─── Task input ───

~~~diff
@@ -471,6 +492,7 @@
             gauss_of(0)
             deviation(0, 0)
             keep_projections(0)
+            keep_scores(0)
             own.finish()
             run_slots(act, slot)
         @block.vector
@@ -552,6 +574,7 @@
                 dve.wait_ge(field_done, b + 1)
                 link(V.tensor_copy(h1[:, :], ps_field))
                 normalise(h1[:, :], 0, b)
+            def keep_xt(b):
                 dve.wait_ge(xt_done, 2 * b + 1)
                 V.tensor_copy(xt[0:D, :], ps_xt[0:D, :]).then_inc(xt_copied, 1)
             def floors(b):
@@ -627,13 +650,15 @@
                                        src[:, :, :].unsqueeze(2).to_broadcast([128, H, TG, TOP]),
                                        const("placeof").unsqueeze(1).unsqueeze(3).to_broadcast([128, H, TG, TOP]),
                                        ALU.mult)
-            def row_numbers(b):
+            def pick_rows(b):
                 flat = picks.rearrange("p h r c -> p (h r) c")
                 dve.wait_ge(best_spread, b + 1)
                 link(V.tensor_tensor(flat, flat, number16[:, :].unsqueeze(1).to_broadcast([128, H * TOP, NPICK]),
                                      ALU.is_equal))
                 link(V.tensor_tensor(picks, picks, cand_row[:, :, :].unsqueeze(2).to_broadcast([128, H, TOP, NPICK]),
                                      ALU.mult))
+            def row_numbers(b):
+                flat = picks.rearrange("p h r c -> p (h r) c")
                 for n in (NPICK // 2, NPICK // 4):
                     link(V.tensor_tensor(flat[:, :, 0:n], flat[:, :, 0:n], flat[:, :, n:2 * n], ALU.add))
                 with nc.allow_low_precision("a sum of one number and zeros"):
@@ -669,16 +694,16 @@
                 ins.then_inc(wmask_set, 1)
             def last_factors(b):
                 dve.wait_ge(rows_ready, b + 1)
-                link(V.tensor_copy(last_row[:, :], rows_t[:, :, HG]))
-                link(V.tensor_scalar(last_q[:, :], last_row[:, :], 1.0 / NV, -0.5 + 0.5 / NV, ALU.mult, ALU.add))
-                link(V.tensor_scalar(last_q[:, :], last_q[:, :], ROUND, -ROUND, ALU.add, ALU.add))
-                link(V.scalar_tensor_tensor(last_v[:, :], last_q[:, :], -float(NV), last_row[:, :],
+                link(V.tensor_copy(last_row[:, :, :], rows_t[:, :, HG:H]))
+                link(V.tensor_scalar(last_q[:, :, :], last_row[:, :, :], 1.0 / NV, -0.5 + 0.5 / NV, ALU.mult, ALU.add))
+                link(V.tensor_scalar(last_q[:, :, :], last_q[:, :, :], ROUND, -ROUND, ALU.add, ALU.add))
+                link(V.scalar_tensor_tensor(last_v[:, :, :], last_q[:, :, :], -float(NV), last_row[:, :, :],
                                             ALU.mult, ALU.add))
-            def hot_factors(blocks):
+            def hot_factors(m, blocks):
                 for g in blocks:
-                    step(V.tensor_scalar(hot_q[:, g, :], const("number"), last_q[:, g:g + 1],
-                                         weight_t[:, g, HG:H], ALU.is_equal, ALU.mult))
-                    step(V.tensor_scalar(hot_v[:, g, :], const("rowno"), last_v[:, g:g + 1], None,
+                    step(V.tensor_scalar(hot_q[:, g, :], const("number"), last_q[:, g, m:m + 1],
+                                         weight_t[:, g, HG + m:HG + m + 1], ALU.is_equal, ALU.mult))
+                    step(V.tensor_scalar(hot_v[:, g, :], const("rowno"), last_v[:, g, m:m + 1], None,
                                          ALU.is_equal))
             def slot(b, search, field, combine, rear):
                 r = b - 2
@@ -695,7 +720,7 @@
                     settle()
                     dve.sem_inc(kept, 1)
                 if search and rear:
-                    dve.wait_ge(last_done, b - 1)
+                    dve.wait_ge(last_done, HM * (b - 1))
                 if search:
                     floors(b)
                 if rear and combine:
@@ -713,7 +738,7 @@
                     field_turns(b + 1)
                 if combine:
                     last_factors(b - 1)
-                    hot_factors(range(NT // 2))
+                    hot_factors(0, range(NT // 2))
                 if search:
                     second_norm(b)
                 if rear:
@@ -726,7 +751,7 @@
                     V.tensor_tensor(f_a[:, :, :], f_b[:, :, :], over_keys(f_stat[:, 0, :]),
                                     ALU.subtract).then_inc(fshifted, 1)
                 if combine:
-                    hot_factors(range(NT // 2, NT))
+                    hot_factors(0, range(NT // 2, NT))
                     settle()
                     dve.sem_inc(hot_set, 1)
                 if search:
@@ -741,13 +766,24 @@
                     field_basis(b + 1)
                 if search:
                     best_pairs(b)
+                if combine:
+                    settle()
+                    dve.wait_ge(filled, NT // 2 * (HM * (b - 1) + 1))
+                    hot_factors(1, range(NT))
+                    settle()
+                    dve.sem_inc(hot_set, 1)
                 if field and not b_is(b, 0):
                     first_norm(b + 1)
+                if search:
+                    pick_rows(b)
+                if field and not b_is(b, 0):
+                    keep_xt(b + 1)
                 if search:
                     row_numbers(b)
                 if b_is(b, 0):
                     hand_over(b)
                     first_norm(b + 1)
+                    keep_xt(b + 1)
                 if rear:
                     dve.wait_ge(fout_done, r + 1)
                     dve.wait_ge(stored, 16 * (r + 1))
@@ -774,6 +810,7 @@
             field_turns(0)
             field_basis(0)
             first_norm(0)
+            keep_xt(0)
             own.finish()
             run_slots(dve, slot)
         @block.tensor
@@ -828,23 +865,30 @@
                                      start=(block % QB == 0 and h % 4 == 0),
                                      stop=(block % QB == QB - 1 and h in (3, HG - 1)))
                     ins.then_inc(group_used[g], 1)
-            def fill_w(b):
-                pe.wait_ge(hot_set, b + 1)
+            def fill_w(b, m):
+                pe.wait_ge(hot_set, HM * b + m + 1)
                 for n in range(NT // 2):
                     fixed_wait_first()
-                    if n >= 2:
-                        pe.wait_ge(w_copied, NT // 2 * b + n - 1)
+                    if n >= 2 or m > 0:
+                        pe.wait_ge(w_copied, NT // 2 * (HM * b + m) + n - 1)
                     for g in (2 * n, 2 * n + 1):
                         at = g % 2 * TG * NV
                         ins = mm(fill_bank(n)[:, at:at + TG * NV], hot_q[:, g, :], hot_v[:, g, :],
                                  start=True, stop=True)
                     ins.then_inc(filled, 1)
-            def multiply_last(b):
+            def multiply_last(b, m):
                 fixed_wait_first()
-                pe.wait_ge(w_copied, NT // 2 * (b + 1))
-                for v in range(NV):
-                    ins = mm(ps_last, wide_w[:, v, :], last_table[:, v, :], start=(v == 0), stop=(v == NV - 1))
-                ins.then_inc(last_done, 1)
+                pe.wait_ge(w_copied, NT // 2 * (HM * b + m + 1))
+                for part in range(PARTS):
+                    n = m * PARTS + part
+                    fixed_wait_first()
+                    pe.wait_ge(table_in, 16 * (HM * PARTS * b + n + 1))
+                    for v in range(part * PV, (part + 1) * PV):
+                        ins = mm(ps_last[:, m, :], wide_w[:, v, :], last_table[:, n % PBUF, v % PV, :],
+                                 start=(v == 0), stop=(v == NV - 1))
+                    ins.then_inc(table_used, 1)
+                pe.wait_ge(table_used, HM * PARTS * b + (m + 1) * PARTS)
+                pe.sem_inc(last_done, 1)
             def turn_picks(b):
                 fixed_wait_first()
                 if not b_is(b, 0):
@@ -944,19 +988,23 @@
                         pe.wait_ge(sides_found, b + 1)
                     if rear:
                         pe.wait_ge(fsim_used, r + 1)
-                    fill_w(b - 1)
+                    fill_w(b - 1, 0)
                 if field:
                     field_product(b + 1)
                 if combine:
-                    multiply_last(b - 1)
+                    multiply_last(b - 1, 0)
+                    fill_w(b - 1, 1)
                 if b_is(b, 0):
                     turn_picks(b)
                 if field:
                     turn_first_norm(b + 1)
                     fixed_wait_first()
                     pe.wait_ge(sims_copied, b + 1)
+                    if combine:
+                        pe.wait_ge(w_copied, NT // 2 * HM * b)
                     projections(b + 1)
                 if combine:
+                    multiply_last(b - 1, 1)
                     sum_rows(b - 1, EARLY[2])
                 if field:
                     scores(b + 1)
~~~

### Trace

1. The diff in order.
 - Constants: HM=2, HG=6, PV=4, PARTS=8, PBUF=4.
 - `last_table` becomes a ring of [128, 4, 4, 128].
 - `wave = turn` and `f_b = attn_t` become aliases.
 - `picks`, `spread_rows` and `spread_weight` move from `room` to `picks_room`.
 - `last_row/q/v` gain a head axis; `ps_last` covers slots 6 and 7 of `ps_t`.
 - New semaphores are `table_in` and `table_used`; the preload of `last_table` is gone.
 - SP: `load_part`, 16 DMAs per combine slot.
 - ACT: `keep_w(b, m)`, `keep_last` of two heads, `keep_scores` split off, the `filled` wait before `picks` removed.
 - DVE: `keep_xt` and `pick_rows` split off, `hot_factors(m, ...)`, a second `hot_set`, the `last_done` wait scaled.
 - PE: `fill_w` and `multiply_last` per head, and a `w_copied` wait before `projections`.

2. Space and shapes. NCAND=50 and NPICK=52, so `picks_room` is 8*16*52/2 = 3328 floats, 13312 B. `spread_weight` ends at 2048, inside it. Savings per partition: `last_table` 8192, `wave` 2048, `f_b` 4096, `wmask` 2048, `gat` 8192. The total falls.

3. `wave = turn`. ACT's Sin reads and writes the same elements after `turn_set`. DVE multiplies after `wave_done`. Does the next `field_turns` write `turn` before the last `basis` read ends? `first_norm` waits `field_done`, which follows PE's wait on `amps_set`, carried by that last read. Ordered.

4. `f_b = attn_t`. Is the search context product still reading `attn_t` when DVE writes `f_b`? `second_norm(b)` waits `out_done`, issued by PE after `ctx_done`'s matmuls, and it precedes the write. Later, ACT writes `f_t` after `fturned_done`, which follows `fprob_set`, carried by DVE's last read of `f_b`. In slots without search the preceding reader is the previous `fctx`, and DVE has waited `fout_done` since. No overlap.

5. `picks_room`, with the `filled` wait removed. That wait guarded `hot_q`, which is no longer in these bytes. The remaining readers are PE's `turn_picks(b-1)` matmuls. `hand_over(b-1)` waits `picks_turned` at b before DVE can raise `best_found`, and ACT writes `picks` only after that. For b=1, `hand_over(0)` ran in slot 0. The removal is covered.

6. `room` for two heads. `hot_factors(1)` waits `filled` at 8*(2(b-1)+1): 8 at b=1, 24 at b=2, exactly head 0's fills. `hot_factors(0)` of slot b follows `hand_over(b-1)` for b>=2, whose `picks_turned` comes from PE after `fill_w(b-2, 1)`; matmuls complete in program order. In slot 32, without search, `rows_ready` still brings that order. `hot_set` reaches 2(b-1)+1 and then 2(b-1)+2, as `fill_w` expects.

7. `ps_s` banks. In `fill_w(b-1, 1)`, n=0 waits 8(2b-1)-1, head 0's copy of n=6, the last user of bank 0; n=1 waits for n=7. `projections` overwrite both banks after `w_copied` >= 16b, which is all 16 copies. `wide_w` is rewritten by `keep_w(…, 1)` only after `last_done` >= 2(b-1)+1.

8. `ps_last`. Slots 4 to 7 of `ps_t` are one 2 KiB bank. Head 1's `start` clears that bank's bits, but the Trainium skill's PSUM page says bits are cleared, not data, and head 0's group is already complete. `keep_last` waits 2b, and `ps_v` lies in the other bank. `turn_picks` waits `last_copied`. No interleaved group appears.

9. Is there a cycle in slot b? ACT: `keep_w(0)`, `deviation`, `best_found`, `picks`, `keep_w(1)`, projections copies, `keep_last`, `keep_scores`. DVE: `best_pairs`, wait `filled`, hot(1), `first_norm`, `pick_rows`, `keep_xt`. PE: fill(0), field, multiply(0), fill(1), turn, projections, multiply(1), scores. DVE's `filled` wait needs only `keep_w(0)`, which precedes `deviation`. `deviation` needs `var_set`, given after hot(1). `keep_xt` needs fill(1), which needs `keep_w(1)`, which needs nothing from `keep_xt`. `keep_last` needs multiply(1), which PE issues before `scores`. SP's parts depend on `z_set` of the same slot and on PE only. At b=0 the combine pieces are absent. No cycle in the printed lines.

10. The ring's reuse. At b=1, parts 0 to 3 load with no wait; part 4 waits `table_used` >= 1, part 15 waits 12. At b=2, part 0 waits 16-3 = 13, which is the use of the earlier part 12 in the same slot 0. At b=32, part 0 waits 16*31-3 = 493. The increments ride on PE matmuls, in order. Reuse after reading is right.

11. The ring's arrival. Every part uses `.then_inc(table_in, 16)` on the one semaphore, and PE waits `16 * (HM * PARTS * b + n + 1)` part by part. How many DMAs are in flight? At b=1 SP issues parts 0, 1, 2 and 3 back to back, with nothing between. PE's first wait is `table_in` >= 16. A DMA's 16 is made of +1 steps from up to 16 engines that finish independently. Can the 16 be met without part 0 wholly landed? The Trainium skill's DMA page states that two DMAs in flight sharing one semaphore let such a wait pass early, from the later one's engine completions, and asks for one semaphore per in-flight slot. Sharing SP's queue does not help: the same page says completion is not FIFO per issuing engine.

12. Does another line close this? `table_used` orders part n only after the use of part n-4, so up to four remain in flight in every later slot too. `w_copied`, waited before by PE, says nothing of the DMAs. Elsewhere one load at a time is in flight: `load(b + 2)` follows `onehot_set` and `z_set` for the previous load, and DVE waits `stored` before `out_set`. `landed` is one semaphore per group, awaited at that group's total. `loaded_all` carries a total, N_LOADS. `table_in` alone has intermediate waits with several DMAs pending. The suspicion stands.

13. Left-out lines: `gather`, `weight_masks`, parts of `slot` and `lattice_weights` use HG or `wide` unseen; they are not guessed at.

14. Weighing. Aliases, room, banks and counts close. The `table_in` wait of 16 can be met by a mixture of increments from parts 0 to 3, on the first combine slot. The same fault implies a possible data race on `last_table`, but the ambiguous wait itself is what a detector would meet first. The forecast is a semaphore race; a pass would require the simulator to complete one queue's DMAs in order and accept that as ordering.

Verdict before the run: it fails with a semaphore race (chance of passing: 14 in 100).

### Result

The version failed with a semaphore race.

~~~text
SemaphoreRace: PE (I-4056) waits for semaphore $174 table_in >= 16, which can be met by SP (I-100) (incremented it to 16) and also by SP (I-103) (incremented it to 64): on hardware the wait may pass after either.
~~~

───

Required work -> Your reply should be the lines from the one that contains "The version failed with a semaphore race." through the end of the listing above, repeated exactly.

Finished task ->
The version failed with a semaphore race.

~~~text
SemaphoreRace: PE (I-4056) waits for semaphore $174 table_in >= 16, which can be met by SP (I-100) (incremented it to 16) and also by SP (I-103) (incremented it to 64): on hardware the wait may pass after either.
~~~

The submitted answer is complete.